C'est alors qu'apparaît une nouvelle figure féminine, celle d'Aliénor Champlain, actrice, pour le coup, vraiment célèbre. Dilemme bien connu : on regrette la femme qu'on n'a plus et on désire celle qu'on n'a pas encore. Comme beaucoup d'actrices intéressées par l'argent, elle s'est retrouvée dans les bras d'un certain Pierre-Noël Le Fur (ce nom me dit quelque chose), habitué à claquer du fric pour épater la galerie. Plus tard, Antoine exprime son agacement envers la technologie moderne de communication et récite quelques principes des Droits de l'Homme. Il faut dire qu'il a de qui tenir en tant que fils de « Nelson Mac Pola ». Alors Elvira lui revient en tête (est-ce celle qui fit l'objet de son dernier livre : J'étais derrière toi ?). Le problème de la double culture se pose à nouveau : on le traitait de « bounty » quand il était enfant (nom plutôt mignon en soi, c'est bon les Bounty). La France n'est pas non plus ce pays idéal, comme le croient ses cousines, concernant le racisme notamment.

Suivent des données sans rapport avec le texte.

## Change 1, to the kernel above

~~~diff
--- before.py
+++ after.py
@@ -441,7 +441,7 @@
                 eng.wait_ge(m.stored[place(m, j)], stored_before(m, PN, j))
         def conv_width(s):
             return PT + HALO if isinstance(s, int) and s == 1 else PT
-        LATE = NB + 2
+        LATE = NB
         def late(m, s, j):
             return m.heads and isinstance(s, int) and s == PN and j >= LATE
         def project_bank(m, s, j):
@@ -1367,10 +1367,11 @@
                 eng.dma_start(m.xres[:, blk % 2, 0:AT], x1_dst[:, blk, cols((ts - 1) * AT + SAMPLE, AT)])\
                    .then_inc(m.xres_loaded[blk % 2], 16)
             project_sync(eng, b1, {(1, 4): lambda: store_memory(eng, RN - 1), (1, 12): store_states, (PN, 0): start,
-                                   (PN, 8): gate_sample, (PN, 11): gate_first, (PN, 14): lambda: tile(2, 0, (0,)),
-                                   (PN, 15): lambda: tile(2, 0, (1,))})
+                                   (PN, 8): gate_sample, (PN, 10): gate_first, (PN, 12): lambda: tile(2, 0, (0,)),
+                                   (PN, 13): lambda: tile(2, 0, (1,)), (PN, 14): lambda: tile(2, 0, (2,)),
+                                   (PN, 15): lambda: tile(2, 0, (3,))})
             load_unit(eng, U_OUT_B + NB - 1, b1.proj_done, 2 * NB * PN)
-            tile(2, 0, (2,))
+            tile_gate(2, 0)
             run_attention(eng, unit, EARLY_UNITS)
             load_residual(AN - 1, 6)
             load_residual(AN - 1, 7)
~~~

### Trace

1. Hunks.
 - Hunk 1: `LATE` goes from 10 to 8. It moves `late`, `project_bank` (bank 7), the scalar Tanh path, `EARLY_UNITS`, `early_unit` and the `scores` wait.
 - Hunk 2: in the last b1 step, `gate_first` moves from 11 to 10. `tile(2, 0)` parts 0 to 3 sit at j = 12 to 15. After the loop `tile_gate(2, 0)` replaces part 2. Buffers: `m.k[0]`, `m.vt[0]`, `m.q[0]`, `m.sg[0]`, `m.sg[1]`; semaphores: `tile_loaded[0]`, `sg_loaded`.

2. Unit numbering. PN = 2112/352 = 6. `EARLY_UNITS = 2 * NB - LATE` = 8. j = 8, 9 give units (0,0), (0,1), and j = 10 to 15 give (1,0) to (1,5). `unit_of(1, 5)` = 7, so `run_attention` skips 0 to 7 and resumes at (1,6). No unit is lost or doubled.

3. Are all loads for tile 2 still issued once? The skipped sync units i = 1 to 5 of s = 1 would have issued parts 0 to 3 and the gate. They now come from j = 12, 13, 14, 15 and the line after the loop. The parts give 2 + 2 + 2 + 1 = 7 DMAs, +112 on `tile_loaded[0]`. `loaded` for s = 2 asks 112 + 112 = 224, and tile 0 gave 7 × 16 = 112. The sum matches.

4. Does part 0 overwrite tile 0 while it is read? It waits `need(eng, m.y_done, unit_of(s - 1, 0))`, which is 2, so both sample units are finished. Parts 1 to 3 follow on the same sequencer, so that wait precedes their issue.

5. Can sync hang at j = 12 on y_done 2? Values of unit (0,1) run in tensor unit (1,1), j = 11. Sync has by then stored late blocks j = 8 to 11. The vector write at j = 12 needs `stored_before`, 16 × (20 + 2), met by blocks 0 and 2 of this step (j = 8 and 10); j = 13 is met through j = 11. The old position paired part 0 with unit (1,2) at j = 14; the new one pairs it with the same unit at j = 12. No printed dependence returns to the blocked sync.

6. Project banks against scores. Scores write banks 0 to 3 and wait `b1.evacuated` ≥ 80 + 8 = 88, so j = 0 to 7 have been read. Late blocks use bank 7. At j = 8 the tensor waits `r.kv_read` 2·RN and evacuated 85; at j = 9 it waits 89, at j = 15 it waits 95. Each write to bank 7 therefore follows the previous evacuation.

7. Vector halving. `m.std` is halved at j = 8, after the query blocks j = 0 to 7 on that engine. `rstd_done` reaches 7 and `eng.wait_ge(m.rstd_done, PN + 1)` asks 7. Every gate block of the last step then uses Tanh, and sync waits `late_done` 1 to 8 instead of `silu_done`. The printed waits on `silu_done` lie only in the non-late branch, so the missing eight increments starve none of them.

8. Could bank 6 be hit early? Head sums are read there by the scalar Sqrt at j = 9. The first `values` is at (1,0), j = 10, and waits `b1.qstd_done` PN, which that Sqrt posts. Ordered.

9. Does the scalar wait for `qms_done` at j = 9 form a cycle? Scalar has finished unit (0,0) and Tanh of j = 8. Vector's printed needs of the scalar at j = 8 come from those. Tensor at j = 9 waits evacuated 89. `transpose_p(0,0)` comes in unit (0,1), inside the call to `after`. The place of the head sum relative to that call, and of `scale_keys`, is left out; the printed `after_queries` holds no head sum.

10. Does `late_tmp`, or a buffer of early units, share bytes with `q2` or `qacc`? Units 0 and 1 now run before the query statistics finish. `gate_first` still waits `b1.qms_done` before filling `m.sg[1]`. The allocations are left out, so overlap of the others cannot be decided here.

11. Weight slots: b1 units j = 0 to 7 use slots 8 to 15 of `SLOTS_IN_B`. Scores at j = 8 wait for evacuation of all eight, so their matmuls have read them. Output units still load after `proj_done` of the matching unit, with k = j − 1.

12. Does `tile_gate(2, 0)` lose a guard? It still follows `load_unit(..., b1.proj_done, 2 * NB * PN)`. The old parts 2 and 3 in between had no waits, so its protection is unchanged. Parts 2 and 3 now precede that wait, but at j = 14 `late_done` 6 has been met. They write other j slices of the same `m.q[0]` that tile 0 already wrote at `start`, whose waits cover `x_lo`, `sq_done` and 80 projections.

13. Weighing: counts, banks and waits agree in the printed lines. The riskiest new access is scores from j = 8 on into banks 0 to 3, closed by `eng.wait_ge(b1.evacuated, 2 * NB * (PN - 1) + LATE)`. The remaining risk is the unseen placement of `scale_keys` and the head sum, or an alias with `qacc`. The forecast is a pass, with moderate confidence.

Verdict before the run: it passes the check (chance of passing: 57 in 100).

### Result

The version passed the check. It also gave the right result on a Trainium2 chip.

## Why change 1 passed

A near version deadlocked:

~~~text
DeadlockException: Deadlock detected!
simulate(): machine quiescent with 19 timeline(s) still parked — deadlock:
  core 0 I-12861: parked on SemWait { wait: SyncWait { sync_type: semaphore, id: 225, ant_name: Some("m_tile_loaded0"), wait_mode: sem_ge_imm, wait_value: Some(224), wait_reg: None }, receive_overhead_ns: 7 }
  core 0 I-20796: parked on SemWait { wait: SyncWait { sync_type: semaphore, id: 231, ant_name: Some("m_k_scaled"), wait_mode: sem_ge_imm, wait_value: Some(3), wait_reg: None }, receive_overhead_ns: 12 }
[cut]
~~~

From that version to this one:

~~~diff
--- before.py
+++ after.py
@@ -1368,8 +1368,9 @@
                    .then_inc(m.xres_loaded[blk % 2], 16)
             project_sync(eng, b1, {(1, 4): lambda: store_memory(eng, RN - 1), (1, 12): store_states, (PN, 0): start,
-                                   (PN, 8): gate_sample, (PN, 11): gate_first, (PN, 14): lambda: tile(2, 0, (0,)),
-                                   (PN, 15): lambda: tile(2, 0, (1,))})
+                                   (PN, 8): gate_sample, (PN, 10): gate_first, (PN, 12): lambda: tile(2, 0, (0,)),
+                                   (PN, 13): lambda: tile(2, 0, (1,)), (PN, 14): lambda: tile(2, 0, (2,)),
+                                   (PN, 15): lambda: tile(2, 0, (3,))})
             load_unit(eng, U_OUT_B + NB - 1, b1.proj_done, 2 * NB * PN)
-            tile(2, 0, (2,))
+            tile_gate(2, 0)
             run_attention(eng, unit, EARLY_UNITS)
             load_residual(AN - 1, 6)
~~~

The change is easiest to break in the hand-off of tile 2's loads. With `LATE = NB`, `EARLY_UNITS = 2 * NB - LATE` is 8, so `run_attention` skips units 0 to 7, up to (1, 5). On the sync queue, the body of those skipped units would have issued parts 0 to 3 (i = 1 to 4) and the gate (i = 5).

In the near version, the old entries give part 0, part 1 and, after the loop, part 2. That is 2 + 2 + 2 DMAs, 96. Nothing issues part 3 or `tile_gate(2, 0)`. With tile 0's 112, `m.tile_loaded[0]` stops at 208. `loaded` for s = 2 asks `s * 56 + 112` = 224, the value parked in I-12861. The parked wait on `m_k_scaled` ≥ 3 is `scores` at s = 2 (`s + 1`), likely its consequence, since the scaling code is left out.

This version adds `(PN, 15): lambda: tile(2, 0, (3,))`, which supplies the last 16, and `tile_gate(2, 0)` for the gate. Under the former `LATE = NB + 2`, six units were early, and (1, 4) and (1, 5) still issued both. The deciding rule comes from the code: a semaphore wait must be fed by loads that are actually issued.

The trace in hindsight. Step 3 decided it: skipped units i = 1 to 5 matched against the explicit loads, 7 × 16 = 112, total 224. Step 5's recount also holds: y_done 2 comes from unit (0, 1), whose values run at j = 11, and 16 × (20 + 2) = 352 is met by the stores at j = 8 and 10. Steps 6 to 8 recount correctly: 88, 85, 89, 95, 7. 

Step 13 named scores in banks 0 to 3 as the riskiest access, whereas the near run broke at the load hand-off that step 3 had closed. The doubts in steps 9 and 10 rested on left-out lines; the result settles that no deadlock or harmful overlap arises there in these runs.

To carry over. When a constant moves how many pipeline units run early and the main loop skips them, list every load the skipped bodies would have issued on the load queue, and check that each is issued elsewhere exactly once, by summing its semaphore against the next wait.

Il cite Frédéric Beigbeder et son roman L'Amour dure trois ans. Mais il oublie parfois le contexte culturel dans lequel il se trouve. L'écriture est belle et maîtrisée, les références nombreuses et intéressantes, bien que Nicolas Fargues n'invente pas, comme l'a fait B.E.Ellis, une langue avec ses codes, capable de traduire une culture. J'étais derrière toi avait été écrit dans l'urgence, ici la langue est presque trop appliquée. La fin est romantique, un peu vague. Dans Beau Rôle, tout est bien qui finit bien, malgré le retour possible d'importuns, voire celui de la femme jadis aimée.